O Papa Francisco nos recordou também, a partir da Fratelli Tutti, que a conversão pessoal e comunitária é inseparável da transformação social: “Ninguém se salva sozinho; a fraternidade e a amizade social são um caminho indispensável para a paz” (FT, n. 6). Assim, o chamado à conversão é também um chamado à justiça, à solidariedade e ao cuidado com o próximo. Que este sinal, o amor crucificado, seja para nós hoje o chamado urgente à conversão, à fidelidade que gera vida, e à esperança firme que resiste ao ruído e à superficialidade. Que não sejamos apenas espectadores do sinal, mas profetas e profetisas que desçam ao ventre da história para gerar vida, justiça e fraternidade.
A pergunta do Evangelho continua ecoando sobre a Igreja e sobre o mundo: que sinal ainda esperamos, se o Crucificado-Ressuscitado já foi entregue à humanidade? O verdadeiro drama do nosso tempo não é a falta de evidências da presença de Deus, mas a recusa em reconhecer seus sinais nos crucificados da história. Cristo continua presente no pobre ignorado, na criança faminta, no migrante rejeitado, na vítima da violência, no trabalhador explorado, na criação devastada e em todos aqueles cuja dignidade é negada. Quem fecha os olhos para esses sinais dificilmente reconhecerá Deus, ainda que o céu se rasgue diante deles. O sinal de Jonas continua sendo o chamado para descer ao ventre da história, abandonar a superficialidade religiosa e permitir que a cruz transforme nossas estruturas pessoais, eclesiais e sociais. Não haverá verdadeira evangelização enquanto a fé for reduzida a espetáculo, a religião servir ao poder e o Evangelho for utilizado para justificar privilégios, exclusões ou idolatrias.

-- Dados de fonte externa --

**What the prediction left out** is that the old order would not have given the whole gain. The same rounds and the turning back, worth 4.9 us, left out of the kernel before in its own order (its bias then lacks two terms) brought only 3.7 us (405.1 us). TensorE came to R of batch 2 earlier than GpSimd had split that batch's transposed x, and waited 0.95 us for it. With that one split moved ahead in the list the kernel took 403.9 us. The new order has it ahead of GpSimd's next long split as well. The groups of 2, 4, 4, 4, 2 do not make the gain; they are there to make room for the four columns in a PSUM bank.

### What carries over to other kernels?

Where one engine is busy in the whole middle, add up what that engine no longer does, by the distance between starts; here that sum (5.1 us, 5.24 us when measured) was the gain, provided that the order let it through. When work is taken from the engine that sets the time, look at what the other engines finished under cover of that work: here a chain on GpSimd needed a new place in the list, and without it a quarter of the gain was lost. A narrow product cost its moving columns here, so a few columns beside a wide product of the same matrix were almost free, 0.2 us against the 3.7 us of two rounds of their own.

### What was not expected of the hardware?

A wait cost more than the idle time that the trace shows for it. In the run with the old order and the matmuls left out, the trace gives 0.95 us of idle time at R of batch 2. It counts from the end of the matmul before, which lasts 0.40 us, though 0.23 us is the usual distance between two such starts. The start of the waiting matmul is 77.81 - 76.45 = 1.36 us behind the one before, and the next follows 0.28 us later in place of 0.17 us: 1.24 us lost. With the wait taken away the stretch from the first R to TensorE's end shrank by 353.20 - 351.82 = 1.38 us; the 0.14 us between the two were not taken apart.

A Igreja será fiel ao seu Senhor não quando produzir sinais extraordinários para impressionar o mundo, mas quando for sinal vivo da misericórdia, da justiça e da fraternidade do Reino. O discípulo de Cristo não procura aplausos; procura permanecer aos pés da cruz, onde nasce a vida nova. É ali que Deus continua realizando o maior de todos os milagres: transformar corações de pedra em corações de carne (cf. Ez 36,26). Que não sejamos a geração que pede sinais, mas a geração que se torna sinal. Que nossa vida anuncie o Cristo crucificado e ressuscitado não apenas com palavras, mas com escolhas concretas em favor da verdade, da justiça, da paz e dos pobres. Porque, enquanto muitos continuam procurando Deus nos espetáculos do poder, Ele permanece silenciosamente presente no amor que se entrega, na esperança que resiste e na cruz que continua gerando ressurreição. Somente quem desce com Cristo ao ventre da realidade poderá testemunhar, diante de um mundo sedento de sentido, que o Reino de Deus já está no meio de nós (cf. Lc 17,21).